5 Proof of Theorem 1

Proof (Adapted from [9]). As mentioned above, we assume that \(\mathcal {A}\) is an adversary that breaks the UF\(_{1}\) with success probability \(Succ^{UF_{1}}_{\mathcal {A,S}}\), and our goal is to construct an algorithm \(\mathcal {B}\) that solves co-CDH problem in \((\mathbb {G}_{1},\mathbb {G}_{2})\): given a bilinear group tuple \(\mathcal {G}=(\mathbb {G}_{1},\mathbb {G}_{2},\mathbb {G}_{T},e,\varphi )\), and \(g\in \mathbb {G}_{1}\), \(h,u\in \mathbb {G}_{2}\) with \(u=h^{\alpha _{A}}\) for an unknown integer \(\alpha _{A}\in \mathbb {F}^{*}_{p}\), output an element \(\omega \in \mathbb {G}_{1}\) such that \(\omega =g^{\alpha _{A}}\).

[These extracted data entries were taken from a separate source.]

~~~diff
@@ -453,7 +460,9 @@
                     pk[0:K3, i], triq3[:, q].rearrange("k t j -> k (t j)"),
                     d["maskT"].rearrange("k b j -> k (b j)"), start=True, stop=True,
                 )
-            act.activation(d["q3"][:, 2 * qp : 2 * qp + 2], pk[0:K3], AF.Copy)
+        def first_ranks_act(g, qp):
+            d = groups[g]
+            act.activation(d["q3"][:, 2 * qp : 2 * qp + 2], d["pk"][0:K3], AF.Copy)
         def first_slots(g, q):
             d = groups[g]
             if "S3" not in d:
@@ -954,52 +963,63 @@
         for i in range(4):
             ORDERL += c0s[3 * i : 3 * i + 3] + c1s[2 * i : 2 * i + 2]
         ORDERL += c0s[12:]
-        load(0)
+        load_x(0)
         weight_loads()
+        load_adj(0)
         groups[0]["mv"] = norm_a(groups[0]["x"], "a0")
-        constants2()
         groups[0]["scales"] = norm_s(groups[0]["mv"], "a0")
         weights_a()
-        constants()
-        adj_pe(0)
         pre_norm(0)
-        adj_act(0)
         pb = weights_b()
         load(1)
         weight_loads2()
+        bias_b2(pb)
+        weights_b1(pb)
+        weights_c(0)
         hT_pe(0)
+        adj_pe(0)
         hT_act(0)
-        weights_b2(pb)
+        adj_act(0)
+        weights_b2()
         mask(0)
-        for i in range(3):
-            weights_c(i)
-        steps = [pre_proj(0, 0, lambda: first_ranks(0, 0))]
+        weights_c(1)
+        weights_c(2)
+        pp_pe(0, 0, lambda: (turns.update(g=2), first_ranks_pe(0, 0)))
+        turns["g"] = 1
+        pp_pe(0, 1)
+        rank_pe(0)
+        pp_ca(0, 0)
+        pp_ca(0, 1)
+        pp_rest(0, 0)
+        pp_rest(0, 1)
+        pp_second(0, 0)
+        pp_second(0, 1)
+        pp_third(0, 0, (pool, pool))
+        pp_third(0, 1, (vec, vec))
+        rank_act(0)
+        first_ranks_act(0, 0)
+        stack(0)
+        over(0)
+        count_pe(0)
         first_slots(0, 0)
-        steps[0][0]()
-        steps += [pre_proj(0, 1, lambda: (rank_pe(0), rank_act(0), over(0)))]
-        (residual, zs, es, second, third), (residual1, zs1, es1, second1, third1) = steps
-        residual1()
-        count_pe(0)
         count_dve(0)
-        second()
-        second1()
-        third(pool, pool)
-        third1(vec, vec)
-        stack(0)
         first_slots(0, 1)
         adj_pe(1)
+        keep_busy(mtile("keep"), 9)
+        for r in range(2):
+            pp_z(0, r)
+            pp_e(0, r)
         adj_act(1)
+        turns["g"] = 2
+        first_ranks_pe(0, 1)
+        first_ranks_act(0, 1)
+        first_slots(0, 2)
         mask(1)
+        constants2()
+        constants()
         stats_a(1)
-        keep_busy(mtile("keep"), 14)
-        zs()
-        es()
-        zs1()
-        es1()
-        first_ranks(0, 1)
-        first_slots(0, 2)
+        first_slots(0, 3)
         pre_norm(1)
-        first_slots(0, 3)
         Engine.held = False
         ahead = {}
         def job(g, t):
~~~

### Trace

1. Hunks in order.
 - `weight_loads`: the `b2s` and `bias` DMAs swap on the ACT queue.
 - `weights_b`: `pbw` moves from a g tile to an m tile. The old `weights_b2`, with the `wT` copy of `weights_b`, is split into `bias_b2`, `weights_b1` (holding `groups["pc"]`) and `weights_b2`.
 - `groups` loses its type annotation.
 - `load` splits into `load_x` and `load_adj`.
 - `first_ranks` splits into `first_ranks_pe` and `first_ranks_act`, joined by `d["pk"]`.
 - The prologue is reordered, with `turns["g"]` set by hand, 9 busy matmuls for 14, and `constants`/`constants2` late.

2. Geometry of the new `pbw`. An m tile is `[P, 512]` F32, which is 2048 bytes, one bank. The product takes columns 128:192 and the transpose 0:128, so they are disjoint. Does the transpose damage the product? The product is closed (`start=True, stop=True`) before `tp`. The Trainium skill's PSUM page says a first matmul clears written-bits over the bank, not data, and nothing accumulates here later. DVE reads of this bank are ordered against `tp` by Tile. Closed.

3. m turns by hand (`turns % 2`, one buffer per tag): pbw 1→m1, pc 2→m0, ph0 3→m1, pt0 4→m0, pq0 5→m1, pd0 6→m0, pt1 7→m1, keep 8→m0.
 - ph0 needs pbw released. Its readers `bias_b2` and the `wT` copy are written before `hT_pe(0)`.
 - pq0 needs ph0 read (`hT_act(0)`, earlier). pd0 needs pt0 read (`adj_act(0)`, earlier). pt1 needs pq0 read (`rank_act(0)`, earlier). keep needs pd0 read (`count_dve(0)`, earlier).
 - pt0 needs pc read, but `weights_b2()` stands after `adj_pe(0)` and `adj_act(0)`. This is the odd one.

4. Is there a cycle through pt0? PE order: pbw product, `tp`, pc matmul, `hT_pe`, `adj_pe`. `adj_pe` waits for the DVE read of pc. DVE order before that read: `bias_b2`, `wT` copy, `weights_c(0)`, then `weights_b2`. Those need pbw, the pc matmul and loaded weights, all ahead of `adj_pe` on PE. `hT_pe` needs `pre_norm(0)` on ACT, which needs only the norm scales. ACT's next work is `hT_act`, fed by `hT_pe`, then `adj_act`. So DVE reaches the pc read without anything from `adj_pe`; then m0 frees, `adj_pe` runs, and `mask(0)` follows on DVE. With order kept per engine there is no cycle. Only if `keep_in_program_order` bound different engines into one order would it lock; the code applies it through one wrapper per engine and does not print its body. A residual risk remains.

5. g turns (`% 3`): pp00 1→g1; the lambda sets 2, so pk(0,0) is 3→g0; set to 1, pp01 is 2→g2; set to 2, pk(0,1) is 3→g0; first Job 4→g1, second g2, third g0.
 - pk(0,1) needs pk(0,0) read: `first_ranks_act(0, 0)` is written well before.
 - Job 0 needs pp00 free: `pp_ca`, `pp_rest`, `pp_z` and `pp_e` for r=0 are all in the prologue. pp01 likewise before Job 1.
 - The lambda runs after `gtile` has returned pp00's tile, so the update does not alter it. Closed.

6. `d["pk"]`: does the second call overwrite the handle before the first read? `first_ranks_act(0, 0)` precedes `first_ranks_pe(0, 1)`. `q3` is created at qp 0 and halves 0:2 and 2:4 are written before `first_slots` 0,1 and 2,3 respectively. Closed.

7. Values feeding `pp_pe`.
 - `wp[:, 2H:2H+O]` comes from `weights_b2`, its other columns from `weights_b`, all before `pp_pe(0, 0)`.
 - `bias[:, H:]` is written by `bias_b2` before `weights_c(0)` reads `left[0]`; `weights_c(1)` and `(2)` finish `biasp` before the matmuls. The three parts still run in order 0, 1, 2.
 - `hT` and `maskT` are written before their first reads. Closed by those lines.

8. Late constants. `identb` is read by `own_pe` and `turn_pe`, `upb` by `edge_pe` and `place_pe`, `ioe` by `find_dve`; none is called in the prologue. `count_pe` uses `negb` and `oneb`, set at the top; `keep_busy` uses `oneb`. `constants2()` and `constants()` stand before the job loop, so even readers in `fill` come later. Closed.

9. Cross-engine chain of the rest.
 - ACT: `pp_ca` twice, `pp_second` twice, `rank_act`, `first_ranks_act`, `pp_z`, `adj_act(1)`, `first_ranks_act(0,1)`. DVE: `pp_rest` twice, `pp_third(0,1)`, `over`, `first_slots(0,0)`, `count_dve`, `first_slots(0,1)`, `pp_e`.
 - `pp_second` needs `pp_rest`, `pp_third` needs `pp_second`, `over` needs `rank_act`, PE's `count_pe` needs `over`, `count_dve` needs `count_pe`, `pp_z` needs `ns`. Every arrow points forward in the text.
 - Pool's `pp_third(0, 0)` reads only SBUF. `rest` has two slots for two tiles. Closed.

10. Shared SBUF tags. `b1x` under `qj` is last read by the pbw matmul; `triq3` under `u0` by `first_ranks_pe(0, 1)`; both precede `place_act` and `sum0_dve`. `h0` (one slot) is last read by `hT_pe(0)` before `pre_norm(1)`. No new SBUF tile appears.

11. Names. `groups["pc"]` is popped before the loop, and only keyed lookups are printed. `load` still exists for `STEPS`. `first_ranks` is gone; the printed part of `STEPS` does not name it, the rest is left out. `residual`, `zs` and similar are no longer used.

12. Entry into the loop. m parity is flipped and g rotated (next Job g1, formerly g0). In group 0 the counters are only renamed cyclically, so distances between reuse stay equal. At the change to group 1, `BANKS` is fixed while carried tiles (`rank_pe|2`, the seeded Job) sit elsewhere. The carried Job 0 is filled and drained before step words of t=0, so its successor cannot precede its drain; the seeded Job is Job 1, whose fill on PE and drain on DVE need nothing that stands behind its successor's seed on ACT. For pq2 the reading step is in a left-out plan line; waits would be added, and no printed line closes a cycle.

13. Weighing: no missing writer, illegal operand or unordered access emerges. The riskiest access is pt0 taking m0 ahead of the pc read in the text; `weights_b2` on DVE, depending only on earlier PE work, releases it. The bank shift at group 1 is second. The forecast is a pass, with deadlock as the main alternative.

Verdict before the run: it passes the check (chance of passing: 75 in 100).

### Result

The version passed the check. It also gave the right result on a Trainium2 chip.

In the first place, two lists \(H_{1}\)-List and \(H_{2}\)-List were maintained by \(\mathcal {B}\) to record \(H_{1}\) queries and \(H_{2}\) queries. \(H_{1}\)-List consists of tuples \((id,i,H_{1}(id,i))\), and \(H_{2}\)-List consists of pairs \((\mathbf {v},H_{2}(\mathbf {v}))\). While the other hash functions \(H_{3},H\) are viewed as two ordinary hash functions in this proof.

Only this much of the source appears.